Taking the line containing "L1_attn_rb: float32 [192]" as the first and the last line of the entries as the end, reproduce every line between them exactly, including both.

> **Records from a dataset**
━━━━━━━━
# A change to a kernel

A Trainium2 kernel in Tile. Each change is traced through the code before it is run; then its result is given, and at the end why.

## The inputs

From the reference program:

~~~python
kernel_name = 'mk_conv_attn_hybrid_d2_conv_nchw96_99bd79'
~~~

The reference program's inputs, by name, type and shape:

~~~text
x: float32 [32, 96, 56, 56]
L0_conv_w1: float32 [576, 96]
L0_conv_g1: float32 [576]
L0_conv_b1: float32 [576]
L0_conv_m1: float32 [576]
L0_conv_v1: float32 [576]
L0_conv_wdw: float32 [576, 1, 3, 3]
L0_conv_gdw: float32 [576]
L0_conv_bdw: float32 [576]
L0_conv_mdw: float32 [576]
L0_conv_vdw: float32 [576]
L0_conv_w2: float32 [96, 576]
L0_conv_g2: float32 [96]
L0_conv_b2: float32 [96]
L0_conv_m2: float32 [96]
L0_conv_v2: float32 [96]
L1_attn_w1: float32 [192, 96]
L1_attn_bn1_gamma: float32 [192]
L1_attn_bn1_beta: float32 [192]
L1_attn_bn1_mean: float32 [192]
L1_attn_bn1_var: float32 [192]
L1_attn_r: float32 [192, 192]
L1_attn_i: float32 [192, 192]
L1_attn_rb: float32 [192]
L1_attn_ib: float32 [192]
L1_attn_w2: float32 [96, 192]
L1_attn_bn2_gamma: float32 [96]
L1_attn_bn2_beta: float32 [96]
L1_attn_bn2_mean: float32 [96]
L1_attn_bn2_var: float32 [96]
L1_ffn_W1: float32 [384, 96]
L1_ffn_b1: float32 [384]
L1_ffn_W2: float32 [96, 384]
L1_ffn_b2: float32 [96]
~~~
━━━━━━━━
> **RESULT**
L1_attn_rb: float32 [192]
L1_attn_ib: float32 [192]
L1_attn_w2: float32 [96, 192]
L1_attn_bn2_gamma: float32 [96]
L1_attn_bn2_beta: float32 [96]
L1_attn_bn2_mean: float32 [96]
L1_attn_bn2_var: float32 [96]
L1_ffn_W1: float32 [384, 96]
L1_ffn_b1: float32 [384]
L1_ffn_W2: float32 [96, 384]
L1_ffn_b2: float32 [96]
~~~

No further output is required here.